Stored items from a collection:
....

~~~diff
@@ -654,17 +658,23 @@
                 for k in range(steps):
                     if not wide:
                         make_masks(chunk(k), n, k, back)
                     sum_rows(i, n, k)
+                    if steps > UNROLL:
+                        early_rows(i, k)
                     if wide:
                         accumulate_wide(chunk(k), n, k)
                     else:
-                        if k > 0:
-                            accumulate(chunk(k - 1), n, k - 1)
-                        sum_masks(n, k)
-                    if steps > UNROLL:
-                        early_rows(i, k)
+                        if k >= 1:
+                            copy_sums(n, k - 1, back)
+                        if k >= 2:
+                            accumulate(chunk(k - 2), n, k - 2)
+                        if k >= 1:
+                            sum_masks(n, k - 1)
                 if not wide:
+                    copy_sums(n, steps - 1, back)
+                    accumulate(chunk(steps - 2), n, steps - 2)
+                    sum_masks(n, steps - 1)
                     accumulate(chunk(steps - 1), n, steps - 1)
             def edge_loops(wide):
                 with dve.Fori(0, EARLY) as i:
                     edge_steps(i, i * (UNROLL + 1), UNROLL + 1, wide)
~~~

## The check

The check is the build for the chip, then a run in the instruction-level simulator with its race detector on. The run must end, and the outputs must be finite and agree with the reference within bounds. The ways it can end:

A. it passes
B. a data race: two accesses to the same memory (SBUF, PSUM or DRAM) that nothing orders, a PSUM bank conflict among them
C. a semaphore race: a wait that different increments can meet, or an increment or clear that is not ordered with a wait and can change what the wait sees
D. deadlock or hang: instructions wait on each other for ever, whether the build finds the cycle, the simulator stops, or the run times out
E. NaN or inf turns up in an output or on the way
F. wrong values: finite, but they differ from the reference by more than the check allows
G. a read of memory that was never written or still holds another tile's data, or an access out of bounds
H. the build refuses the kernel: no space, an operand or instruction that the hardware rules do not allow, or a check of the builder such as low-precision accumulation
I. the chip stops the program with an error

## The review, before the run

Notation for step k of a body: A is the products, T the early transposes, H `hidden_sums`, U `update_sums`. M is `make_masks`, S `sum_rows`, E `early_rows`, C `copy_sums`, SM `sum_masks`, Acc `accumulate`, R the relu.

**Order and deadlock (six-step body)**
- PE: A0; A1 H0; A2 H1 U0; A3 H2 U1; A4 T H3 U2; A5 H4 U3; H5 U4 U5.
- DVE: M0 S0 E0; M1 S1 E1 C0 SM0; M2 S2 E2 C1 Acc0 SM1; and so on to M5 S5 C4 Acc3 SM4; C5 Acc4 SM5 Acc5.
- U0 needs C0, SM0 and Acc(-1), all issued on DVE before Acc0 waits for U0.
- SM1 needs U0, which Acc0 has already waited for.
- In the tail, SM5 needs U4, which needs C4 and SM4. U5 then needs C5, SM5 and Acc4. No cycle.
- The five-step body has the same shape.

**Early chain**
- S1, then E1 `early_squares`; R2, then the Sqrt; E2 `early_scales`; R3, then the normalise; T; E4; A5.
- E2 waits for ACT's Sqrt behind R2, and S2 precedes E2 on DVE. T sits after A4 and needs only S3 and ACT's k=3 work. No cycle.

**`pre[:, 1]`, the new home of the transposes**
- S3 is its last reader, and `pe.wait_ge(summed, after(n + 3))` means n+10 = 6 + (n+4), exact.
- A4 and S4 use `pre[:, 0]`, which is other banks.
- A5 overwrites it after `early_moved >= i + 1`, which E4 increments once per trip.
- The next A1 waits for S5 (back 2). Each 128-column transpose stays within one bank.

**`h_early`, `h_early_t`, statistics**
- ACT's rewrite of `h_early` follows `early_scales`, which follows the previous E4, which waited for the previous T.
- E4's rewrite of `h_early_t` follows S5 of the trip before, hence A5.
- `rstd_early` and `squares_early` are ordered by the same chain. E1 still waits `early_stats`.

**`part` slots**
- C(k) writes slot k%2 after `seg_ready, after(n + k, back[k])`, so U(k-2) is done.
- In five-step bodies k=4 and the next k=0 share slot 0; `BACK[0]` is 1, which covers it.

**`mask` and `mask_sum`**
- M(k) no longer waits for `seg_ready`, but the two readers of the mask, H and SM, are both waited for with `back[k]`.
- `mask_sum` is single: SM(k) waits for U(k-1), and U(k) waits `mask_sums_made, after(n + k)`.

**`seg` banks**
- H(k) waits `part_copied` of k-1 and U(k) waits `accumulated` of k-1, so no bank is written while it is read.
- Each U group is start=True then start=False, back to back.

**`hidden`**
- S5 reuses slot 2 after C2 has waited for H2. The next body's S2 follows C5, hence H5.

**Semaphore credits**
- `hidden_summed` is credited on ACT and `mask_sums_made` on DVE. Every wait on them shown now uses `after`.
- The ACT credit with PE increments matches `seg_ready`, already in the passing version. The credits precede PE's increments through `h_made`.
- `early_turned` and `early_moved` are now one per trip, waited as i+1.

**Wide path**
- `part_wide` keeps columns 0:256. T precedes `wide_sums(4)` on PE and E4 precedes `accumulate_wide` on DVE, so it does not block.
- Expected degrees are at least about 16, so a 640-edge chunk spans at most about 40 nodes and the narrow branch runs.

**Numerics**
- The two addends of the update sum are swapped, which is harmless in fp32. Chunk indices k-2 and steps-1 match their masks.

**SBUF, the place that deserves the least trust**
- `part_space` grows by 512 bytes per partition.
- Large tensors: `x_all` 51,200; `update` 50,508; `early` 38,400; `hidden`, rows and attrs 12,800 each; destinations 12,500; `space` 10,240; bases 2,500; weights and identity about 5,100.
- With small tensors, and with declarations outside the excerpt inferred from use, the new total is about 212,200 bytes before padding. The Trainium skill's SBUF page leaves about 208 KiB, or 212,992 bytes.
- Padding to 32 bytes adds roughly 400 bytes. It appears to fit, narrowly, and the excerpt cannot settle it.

....

▶ Required work: Quote exactly the stretch of lines above that starts at the first one and ends at the line with "accumulate_wide(chunk(k), n, k)", and nothing beyond it.

▶ Reply:
~~~diff
@@ -654,17 +658,23 @@
                 for k in range(steps):
                     if not wide:
                         make_masks(chunk(k), n, k, back)
                     sum_rows(i, n, k)
+                    if steps > UNROLL:
+                        early_rows(i, k)
                     if wide:
                         accumulate_wide(chunk(k), n, k)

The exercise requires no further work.